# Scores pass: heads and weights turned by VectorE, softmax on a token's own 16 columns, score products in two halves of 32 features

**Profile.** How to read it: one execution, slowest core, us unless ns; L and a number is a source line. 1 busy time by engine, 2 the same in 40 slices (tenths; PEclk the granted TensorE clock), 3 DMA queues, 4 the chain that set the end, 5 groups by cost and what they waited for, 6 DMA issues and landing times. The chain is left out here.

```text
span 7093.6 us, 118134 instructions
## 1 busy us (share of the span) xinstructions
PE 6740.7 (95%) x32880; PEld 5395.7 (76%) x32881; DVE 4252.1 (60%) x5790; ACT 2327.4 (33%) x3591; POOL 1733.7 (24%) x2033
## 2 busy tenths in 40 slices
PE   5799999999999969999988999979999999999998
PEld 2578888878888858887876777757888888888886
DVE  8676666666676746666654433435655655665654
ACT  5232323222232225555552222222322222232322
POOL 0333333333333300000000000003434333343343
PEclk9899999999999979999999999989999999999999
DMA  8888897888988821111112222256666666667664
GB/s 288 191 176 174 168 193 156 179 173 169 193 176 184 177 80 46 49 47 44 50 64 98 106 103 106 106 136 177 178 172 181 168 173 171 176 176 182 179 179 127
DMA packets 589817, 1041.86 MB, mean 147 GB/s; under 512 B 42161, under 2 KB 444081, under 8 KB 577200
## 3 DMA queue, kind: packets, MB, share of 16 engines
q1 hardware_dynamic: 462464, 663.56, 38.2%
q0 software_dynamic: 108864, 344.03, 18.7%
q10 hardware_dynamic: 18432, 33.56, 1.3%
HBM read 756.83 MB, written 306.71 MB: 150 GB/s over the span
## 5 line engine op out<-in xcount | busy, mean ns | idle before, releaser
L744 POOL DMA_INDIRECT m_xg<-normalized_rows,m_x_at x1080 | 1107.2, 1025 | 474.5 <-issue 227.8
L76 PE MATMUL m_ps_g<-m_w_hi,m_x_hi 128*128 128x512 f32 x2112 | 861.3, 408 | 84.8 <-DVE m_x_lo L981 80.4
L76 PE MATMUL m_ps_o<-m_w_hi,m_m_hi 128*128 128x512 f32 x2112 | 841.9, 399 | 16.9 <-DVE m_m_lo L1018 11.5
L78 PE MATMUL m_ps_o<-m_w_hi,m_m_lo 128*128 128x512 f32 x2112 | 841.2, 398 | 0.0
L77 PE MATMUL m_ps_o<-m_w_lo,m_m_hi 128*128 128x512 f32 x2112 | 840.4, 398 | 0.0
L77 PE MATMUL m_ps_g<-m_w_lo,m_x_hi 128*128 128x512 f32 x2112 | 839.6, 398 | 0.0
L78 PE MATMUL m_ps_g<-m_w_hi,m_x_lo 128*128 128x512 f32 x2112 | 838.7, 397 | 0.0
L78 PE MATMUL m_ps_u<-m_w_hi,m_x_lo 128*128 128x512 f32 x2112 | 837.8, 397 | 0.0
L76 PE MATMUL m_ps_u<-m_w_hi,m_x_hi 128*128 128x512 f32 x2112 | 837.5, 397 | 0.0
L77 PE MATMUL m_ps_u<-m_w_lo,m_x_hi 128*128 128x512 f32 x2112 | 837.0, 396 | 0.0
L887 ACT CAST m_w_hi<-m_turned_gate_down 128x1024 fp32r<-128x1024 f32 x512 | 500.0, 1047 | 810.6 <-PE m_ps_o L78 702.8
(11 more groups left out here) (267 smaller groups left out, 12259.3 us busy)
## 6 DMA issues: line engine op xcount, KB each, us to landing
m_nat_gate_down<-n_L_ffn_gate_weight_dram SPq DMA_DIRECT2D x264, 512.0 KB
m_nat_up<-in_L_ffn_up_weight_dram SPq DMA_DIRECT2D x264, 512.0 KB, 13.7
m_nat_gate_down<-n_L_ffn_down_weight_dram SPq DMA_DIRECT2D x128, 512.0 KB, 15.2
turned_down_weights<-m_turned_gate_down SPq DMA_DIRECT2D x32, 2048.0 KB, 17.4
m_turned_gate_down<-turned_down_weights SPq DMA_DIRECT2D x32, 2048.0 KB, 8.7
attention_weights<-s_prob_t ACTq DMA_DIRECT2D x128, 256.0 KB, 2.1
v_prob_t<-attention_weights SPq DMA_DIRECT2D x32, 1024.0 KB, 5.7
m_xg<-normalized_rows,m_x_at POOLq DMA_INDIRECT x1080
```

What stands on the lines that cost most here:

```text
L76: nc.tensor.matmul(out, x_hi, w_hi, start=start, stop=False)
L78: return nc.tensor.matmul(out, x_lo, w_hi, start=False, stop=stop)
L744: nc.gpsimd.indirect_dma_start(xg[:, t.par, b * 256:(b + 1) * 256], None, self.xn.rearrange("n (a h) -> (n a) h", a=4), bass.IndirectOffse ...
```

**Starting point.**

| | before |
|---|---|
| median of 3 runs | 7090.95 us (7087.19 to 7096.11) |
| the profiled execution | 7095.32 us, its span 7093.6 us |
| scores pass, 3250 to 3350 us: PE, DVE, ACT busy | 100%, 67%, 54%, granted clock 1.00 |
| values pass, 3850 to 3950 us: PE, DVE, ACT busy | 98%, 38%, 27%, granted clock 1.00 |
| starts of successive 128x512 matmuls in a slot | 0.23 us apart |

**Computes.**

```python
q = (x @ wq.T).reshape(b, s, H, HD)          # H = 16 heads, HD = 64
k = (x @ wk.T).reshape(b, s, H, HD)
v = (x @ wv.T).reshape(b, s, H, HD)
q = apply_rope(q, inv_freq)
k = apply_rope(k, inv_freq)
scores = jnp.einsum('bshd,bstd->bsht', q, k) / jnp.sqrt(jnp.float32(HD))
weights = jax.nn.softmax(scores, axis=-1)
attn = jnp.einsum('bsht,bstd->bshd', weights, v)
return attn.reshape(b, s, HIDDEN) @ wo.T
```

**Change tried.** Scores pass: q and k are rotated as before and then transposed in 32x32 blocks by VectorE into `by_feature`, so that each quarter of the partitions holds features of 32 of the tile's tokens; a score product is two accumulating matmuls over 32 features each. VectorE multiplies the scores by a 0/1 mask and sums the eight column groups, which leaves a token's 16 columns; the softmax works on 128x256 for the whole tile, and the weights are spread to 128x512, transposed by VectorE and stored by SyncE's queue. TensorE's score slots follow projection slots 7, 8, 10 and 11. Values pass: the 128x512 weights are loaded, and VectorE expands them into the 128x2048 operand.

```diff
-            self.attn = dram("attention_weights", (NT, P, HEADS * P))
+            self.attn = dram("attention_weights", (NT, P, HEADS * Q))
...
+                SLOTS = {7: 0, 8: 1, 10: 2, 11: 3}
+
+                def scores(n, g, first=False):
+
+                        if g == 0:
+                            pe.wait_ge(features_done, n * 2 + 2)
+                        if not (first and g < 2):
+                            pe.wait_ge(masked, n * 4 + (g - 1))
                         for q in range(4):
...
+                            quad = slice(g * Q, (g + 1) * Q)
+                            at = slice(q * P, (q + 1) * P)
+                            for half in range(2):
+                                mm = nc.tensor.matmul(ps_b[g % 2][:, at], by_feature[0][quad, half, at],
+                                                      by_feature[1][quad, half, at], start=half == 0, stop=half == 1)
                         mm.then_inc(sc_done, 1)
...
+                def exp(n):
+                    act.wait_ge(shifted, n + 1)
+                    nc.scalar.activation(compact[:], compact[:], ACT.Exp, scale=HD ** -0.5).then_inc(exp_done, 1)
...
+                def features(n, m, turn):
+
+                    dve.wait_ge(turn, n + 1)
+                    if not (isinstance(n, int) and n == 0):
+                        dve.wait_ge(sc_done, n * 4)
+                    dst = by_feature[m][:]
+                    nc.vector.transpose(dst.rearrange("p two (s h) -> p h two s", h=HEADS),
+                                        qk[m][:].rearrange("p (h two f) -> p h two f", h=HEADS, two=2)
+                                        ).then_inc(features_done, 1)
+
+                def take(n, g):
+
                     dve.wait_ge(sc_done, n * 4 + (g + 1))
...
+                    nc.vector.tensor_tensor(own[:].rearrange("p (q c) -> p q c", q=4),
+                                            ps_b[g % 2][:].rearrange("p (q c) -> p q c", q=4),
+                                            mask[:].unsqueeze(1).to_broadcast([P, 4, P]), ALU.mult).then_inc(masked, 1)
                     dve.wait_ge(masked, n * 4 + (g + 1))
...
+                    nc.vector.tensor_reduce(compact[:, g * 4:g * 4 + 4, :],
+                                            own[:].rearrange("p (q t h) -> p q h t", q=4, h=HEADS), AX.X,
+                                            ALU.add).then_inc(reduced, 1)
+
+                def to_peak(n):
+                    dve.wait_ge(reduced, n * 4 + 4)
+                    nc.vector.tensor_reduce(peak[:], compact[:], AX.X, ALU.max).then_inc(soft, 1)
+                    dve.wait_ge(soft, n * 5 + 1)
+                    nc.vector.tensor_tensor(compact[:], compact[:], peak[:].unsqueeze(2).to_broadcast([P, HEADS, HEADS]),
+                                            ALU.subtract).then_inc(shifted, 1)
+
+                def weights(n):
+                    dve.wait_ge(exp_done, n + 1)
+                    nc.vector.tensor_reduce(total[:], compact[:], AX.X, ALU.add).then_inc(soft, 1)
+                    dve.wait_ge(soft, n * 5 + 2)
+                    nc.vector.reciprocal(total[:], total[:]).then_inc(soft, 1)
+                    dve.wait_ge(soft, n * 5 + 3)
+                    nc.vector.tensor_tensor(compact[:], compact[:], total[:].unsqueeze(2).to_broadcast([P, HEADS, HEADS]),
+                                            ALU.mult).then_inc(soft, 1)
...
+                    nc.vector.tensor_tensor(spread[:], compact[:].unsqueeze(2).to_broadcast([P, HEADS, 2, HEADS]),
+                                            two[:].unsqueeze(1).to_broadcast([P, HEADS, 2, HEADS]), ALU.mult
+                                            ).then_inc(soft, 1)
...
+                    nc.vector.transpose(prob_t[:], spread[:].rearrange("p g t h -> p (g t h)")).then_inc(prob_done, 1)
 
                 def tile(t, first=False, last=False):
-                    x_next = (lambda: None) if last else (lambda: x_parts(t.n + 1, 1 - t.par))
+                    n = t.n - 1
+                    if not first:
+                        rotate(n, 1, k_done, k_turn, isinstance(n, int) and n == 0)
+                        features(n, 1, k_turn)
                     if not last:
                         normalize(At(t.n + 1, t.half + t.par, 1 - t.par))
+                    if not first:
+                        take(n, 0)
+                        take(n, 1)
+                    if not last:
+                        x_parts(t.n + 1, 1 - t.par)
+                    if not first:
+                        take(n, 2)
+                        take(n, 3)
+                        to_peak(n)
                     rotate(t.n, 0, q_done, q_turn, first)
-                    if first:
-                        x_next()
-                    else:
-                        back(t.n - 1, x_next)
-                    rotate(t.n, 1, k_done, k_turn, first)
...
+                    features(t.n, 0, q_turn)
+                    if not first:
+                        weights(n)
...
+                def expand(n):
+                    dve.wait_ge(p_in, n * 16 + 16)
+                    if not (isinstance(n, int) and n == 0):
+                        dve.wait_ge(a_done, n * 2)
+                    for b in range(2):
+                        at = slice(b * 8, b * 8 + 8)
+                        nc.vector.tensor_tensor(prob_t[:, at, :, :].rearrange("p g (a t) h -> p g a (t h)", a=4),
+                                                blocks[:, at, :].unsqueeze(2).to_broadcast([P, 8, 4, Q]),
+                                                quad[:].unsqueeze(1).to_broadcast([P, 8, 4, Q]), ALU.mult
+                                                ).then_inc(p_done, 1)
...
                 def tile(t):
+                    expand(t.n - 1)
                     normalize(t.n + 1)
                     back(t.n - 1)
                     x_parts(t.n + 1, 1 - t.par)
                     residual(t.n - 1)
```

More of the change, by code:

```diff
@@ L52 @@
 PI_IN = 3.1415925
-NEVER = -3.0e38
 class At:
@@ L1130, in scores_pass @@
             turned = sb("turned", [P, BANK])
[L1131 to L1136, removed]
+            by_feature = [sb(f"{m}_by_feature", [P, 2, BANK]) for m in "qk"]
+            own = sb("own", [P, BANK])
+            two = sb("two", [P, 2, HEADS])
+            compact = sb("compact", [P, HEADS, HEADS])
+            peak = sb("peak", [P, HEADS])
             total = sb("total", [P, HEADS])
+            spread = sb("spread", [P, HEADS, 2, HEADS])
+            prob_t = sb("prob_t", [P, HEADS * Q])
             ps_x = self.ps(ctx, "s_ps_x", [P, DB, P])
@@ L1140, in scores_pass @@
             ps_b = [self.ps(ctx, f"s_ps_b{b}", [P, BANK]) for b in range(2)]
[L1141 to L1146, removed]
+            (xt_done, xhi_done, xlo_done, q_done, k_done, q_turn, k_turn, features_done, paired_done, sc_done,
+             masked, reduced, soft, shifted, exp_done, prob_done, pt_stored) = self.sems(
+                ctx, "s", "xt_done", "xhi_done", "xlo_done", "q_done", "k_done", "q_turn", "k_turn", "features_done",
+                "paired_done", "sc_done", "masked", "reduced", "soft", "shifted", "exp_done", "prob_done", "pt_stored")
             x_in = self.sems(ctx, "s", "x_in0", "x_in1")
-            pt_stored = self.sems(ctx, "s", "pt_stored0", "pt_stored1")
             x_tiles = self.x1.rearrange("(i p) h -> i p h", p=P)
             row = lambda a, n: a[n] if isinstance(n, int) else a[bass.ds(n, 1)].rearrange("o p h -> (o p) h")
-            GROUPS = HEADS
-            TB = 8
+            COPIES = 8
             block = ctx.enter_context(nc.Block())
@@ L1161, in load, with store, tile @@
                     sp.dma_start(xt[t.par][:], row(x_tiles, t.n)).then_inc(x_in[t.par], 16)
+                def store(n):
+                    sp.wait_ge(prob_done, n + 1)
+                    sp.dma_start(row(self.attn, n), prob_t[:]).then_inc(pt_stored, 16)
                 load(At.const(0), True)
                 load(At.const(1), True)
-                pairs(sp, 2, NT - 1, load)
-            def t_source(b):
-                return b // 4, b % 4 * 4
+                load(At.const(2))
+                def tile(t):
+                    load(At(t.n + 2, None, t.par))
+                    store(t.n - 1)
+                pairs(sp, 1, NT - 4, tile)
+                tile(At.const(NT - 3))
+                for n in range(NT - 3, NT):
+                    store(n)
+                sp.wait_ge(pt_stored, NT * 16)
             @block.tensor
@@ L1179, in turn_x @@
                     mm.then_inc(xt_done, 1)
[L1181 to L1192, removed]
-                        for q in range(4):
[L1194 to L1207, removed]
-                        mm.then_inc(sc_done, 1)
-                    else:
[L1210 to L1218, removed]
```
* * *
### [Work to complete]
Wherever a line above contains "take", copy that line.

### [Answer to this task]
+                def take(n, g):
+                        take(n, 0)
+                        take(n, 1)
+                        take(n, 2)
+                        take(n, 3)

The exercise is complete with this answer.